WORK INSTRUCTIONS:
In the data below, find every line that has the string "memory", and copy it.
****************
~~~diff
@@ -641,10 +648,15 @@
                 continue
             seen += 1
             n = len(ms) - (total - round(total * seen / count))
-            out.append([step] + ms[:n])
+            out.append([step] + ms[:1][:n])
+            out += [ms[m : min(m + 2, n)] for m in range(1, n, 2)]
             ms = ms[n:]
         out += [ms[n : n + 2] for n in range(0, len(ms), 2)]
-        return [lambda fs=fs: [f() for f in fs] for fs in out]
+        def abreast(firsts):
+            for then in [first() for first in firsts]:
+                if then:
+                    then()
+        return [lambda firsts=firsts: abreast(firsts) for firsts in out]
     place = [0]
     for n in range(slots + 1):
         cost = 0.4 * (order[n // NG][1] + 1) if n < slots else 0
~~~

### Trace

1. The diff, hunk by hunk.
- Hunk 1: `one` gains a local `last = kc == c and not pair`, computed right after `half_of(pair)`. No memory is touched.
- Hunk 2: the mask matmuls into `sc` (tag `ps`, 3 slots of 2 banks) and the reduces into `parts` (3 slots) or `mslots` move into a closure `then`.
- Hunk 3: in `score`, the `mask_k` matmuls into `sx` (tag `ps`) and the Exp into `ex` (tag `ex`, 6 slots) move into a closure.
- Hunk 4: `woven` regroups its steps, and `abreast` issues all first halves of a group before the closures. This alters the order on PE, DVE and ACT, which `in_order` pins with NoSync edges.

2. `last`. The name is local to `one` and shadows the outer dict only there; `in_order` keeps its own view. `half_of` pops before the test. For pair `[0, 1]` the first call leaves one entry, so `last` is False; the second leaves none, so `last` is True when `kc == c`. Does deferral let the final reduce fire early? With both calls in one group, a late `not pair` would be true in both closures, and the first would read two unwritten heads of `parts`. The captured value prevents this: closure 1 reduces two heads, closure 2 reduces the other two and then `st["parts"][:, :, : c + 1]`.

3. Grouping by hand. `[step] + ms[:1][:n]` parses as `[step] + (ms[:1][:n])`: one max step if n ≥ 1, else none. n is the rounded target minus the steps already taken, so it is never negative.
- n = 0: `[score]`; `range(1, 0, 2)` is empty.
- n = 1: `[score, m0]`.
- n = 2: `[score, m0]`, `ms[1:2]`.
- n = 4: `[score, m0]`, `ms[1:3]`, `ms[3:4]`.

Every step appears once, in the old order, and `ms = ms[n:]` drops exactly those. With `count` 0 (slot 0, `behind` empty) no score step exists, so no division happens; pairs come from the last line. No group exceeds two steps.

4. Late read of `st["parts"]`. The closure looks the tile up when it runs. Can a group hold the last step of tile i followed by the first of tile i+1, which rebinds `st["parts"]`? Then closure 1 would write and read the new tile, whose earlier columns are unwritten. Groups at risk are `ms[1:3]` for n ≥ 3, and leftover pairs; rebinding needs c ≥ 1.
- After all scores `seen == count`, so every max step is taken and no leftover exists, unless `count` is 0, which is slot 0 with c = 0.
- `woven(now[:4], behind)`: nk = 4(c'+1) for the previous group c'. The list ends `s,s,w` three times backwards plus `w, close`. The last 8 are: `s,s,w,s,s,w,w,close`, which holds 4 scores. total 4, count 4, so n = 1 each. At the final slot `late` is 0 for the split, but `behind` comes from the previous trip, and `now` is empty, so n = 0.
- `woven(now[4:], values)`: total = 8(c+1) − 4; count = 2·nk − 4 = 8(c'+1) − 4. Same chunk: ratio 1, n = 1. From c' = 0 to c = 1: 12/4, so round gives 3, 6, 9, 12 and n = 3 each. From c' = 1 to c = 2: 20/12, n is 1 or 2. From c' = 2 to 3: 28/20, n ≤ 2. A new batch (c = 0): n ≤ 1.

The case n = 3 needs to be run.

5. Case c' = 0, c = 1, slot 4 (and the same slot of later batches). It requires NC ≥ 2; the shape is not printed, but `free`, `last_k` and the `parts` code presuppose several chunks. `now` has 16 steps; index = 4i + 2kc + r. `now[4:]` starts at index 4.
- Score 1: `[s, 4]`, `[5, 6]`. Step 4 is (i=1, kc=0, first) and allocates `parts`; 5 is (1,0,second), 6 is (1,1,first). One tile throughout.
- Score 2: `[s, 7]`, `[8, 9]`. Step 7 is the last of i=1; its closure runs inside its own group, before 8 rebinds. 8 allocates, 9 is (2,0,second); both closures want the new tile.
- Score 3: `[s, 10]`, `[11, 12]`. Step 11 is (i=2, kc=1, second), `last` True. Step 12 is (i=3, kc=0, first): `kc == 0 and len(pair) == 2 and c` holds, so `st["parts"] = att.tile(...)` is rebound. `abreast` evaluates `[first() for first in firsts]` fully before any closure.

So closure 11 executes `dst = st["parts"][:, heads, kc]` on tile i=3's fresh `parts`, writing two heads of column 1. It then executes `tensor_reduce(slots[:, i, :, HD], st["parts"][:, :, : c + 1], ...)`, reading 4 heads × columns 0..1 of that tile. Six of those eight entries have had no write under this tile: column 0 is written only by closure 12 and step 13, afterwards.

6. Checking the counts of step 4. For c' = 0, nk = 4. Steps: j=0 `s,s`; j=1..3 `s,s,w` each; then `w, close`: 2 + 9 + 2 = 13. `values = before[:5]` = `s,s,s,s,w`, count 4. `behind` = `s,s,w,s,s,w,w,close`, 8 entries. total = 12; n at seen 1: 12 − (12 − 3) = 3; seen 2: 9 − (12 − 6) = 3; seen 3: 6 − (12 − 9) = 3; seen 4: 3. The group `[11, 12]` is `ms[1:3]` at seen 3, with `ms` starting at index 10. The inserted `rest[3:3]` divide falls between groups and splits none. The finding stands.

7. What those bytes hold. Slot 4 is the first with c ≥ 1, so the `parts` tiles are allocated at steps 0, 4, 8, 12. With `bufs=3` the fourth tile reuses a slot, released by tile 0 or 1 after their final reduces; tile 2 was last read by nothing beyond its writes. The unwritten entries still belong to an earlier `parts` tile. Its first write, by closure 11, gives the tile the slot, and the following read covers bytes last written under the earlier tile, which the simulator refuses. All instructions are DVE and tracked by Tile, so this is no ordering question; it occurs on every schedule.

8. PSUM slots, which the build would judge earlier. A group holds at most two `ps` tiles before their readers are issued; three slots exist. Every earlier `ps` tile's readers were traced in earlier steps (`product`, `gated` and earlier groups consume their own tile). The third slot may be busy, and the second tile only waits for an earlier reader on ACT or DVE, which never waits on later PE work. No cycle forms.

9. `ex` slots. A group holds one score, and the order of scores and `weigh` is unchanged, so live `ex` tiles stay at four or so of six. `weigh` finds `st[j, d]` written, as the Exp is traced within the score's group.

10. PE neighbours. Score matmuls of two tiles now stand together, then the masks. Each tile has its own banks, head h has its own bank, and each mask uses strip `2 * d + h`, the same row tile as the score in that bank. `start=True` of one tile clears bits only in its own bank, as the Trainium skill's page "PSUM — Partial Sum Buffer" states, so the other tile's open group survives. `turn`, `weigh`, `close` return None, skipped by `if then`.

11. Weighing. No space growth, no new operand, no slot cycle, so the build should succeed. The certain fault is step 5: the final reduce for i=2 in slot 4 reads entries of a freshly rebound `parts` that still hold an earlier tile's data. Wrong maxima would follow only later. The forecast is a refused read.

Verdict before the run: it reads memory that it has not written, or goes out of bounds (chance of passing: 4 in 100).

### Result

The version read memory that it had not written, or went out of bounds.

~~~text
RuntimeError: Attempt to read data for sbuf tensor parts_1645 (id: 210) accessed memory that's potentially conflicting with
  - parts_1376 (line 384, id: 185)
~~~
****************
TASK ANSWER:
- Hunk 1: `one` gains a local `last = kc == c and not pair`, computed right after `half_of(pair)`. No memory is touched.
Verdict before the run: it reads memory that it has not written, or goes out of bounds (chance of passing: 4 in 100).
The version read memory that it had not written, or went out of bounds.
RuntimeError: Attempt to read data for sbuf tensor parts_1645 (id: 210) accessed memory that's potentially conflicting with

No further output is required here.